• **Input records**:

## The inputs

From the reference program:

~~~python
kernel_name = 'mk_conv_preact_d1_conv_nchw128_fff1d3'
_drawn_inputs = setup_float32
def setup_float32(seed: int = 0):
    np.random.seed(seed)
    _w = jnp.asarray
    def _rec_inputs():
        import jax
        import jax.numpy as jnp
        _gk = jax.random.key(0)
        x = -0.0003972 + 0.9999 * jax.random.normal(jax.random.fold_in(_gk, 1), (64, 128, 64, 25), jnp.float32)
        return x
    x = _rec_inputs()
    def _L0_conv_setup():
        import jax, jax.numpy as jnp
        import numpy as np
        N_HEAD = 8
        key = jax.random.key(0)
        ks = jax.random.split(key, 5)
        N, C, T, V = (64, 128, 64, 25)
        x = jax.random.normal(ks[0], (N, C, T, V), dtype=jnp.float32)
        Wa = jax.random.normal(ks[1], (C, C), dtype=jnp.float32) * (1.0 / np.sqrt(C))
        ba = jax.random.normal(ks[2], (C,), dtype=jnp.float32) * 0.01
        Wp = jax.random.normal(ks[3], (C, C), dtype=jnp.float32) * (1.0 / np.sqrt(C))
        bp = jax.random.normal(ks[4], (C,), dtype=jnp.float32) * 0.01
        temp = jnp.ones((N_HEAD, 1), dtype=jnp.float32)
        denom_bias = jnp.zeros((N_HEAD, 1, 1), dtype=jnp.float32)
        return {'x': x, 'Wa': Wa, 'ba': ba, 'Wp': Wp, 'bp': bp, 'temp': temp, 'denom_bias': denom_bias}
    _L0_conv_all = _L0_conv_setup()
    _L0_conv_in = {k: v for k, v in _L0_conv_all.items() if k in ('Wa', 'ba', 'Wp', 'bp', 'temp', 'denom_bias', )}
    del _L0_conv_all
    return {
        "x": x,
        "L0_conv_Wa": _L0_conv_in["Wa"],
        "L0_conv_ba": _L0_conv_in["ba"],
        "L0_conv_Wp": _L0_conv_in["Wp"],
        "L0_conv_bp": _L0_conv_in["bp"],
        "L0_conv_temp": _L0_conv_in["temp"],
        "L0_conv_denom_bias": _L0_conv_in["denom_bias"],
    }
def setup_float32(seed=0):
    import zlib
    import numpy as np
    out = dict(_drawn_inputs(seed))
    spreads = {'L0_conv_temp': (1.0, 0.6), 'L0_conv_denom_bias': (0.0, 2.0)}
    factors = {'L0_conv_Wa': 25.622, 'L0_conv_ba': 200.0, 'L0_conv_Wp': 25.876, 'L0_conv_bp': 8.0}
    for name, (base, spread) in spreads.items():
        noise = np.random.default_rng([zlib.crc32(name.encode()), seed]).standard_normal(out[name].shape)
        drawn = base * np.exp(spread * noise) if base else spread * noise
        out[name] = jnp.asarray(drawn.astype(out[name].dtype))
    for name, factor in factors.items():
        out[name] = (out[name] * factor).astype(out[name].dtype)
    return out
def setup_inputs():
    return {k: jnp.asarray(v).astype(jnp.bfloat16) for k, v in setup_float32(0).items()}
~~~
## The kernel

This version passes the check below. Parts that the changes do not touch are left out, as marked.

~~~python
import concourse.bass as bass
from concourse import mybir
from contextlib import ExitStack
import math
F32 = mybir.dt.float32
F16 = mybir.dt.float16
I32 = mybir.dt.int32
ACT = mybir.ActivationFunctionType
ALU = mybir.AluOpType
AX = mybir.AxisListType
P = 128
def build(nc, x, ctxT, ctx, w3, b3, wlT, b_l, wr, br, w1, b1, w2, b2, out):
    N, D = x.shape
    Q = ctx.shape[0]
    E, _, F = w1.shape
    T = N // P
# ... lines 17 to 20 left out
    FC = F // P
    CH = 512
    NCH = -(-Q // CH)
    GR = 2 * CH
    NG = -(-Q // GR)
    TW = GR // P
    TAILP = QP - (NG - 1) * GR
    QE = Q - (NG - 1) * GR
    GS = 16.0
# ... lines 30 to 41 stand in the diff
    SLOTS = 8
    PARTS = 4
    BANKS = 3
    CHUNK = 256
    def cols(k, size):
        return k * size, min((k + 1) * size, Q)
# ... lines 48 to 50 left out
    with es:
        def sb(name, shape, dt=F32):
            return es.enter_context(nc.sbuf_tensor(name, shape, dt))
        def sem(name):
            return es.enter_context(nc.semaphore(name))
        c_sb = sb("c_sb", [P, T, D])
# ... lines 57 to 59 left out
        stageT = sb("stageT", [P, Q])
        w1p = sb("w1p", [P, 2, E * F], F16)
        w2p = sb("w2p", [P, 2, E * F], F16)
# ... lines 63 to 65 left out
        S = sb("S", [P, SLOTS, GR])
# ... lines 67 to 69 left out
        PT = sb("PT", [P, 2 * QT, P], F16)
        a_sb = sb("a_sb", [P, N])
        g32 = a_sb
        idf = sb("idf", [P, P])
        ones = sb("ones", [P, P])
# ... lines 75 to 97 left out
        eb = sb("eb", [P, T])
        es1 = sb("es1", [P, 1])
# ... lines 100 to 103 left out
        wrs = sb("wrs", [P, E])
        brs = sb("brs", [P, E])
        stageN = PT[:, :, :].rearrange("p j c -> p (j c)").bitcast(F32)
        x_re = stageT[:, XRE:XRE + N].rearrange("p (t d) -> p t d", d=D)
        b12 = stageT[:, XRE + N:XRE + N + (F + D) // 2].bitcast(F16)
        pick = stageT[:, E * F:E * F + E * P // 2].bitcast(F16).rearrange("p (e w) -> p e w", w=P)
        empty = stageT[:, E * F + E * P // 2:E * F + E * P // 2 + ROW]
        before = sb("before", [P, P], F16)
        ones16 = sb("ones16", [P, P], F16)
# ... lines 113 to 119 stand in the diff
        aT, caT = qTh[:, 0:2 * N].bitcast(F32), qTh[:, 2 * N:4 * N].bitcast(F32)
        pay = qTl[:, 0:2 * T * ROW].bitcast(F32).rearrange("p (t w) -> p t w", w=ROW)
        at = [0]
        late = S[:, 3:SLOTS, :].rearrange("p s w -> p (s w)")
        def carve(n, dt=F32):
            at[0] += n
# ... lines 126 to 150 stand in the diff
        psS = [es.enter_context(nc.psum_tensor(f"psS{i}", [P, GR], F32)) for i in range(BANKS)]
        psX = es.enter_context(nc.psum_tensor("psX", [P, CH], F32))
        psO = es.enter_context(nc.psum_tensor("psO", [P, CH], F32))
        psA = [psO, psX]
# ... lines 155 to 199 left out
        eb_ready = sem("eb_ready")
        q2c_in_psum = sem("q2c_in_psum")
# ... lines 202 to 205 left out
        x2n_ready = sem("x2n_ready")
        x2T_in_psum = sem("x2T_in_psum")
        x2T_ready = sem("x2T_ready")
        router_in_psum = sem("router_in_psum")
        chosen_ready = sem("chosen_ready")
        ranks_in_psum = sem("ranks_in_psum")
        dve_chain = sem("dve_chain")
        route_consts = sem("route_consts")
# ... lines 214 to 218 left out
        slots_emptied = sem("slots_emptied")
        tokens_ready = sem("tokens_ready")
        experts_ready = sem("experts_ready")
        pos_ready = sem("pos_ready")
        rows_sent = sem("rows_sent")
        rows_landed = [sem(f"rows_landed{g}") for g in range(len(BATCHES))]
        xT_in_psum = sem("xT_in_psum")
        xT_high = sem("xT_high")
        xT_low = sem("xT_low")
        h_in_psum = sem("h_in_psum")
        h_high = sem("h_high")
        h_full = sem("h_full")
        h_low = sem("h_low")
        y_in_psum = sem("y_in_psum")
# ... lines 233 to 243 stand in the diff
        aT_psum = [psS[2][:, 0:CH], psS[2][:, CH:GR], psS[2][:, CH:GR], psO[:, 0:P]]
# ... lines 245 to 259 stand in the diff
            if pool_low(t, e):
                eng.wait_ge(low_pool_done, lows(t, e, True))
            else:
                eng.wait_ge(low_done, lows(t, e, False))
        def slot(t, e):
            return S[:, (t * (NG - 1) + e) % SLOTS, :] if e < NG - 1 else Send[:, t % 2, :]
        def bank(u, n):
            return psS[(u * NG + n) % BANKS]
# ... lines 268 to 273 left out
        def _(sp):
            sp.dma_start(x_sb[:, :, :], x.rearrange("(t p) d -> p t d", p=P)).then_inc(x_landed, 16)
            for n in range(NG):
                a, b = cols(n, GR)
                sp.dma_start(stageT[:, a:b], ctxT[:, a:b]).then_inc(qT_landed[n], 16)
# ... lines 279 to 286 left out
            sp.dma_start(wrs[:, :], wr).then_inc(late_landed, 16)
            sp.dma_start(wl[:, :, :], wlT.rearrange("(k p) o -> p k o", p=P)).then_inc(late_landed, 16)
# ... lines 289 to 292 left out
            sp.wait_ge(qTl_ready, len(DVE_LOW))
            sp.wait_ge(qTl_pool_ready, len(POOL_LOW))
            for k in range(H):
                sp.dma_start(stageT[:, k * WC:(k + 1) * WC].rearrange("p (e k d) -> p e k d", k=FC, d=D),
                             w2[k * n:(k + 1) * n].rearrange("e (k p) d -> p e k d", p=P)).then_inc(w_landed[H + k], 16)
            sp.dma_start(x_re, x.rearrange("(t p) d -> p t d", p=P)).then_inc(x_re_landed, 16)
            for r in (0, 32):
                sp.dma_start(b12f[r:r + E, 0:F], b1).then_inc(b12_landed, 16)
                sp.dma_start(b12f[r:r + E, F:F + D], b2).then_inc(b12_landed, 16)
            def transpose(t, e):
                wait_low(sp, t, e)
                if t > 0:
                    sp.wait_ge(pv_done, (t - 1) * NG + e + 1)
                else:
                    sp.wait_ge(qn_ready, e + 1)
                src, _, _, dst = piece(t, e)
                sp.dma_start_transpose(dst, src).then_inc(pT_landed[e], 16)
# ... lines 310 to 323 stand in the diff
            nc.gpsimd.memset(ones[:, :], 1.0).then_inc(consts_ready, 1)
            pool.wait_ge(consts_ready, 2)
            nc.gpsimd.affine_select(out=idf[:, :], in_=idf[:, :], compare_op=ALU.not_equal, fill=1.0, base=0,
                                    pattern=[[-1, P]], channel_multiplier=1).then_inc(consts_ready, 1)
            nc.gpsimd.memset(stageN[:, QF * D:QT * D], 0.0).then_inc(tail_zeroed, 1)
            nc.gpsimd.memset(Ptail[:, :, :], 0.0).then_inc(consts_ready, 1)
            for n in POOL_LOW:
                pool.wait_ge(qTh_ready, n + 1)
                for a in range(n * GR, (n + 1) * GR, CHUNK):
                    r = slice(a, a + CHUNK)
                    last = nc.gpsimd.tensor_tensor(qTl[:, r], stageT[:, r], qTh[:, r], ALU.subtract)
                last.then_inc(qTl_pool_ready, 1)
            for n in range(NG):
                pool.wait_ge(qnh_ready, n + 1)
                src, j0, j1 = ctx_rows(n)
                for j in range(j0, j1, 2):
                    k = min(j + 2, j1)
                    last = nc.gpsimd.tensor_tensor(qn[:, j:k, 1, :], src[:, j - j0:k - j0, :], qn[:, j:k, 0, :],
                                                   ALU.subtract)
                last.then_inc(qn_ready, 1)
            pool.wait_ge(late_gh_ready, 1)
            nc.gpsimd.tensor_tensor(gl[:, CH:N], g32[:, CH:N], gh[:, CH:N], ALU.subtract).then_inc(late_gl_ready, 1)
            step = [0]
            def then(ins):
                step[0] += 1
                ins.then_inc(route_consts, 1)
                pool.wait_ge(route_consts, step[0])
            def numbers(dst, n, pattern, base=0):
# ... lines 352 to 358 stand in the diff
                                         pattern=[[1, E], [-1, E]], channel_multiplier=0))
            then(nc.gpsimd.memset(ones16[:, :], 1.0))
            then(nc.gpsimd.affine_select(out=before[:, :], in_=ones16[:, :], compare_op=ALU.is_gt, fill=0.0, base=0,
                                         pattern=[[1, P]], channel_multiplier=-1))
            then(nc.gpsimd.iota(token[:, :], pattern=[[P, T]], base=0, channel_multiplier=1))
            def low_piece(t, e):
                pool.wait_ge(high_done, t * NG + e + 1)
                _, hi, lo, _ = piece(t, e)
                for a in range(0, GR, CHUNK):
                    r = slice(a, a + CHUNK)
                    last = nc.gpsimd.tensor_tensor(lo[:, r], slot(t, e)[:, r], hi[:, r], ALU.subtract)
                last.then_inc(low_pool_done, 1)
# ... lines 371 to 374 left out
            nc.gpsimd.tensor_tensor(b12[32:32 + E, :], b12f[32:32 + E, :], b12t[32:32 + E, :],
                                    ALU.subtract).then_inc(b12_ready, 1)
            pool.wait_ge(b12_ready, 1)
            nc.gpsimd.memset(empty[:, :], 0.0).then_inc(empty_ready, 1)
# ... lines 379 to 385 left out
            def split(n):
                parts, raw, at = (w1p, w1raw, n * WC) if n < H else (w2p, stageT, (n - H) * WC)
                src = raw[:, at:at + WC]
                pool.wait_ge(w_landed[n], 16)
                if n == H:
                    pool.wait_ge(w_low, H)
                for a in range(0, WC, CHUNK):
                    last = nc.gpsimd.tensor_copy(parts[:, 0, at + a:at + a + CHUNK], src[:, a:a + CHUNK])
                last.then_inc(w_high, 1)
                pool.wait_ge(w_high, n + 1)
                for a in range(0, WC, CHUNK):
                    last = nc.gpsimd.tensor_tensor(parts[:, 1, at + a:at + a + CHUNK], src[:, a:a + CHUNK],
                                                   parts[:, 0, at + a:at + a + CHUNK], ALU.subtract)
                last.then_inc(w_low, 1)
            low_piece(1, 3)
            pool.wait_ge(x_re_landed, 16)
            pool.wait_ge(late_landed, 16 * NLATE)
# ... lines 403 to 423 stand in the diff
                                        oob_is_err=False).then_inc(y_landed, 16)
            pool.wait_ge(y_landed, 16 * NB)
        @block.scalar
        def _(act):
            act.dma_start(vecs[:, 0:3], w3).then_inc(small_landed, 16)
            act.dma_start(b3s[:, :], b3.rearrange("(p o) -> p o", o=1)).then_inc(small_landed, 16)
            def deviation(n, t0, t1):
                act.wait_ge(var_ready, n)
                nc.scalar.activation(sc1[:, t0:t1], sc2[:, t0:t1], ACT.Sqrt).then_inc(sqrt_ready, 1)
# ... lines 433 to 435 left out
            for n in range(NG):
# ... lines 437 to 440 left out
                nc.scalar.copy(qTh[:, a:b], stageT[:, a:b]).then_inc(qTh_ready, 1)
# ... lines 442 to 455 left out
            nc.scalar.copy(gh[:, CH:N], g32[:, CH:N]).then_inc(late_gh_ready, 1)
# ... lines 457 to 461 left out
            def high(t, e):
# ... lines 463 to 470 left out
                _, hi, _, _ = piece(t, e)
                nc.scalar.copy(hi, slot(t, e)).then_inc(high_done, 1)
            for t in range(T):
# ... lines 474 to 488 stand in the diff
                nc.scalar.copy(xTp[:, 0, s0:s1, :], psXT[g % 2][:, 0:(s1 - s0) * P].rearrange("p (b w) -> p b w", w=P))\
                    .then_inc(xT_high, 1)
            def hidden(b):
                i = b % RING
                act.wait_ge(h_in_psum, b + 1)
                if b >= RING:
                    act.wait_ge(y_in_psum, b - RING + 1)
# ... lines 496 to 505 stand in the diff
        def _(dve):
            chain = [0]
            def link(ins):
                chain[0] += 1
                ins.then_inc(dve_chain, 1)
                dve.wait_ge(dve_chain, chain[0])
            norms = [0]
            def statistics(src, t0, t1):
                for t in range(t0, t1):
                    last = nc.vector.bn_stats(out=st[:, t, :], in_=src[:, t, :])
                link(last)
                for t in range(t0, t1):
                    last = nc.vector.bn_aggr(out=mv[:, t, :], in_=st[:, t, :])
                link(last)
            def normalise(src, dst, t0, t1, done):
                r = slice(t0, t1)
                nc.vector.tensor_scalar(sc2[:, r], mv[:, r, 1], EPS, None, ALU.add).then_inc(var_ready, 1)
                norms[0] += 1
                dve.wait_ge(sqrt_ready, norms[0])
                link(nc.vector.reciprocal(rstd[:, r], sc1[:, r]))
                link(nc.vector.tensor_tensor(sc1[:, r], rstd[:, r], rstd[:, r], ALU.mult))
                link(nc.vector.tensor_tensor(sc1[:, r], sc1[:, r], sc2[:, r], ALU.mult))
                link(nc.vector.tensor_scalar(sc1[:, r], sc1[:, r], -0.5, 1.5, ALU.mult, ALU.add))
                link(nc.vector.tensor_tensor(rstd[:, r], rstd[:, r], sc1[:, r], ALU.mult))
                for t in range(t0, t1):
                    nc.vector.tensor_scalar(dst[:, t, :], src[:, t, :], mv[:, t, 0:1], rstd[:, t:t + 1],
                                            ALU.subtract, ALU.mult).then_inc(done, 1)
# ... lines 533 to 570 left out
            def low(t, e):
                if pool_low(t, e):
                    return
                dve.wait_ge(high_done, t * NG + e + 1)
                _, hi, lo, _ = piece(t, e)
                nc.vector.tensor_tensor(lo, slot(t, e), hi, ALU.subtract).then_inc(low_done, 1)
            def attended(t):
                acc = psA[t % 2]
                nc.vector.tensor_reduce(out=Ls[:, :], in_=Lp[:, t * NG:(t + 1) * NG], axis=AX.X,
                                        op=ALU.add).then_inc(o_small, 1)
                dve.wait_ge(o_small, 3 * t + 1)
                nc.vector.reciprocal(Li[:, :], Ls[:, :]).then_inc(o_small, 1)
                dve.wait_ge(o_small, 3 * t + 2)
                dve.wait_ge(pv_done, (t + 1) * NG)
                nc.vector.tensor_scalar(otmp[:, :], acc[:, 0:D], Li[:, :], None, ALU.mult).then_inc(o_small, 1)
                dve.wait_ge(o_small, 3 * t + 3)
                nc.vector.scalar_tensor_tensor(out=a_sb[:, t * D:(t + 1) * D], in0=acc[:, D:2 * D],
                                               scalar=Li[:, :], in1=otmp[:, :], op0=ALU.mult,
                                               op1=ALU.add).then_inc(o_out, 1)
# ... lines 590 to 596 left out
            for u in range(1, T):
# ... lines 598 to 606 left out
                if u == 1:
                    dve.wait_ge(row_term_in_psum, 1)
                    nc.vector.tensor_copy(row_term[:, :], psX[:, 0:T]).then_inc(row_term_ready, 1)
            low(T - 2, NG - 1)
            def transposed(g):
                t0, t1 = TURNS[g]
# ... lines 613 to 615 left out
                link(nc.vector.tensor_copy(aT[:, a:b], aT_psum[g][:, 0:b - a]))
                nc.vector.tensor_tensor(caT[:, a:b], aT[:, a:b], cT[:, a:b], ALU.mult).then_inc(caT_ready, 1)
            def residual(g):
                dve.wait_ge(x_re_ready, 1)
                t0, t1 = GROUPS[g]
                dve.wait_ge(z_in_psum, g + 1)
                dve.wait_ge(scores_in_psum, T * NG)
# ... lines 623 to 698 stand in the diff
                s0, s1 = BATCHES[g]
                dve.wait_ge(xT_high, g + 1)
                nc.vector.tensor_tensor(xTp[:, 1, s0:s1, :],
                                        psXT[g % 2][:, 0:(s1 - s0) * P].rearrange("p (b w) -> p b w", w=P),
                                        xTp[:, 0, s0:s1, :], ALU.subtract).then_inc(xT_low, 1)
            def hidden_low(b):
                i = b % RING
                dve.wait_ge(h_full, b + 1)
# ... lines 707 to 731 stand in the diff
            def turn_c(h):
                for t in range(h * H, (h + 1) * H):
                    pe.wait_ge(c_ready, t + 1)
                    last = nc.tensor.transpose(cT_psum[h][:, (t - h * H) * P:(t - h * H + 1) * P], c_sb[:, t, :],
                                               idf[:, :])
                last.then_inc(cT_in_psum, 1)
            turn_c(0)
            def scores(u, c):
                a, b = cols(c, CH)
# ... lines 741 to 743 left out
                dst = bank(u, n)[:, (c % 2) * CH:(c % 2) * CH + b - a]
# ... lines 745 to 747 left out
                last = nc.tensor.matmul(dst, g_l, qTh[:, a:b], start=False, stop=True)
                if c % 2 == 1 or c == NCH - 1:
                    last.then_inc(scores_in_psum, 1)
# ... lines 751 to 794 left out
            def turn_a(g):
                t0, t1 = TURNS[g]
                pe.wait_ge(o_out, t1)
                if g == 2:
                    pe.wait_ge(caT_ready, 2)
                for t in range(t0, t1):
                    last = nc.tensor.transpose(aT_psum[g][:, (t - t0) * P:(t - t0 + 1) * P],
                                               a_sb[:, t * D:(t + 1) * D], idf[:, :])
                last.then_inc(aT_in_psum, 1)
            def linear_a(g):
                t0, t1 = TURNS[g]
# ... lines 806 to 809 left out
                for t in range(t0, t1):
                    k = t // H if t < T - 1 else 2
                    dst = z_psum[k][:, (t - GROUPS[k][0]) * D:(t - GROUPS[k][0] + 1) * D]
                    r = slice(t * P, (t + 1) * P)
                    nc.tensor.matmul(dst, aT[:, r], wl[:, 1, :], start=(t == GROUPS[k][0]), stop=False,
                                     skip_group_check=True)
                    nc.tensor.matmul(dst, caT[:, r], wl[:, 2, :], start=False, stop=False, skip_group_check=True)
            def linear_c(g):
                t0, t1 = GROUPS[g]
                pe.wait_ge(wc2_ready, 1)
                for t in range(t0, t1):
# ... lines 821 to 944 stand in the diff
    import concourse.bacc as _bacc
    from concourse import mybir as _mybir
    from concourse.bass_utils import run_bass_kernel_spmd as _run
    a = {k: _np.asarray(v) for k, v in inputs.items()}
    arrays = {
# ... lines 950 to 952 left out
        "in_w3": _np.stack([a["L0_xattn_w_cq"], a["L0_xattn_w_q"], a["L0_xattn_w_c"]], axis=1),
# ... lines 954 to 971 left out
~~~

• **What you need to do**: Check each line of the records for the word "asarray" and extract those that contain it.

• **Result of the task**:
    _w = jnp.asarray
        out[name] = jnp.asarray(drawn.astype(out[name].dtype))
    return {k: jnp.asarray(v).astype(jnp.bfloat16) for k, v in setup_float32(0).items()}
    a = {k: _np.asarray(v) for k, v in inputs.items()}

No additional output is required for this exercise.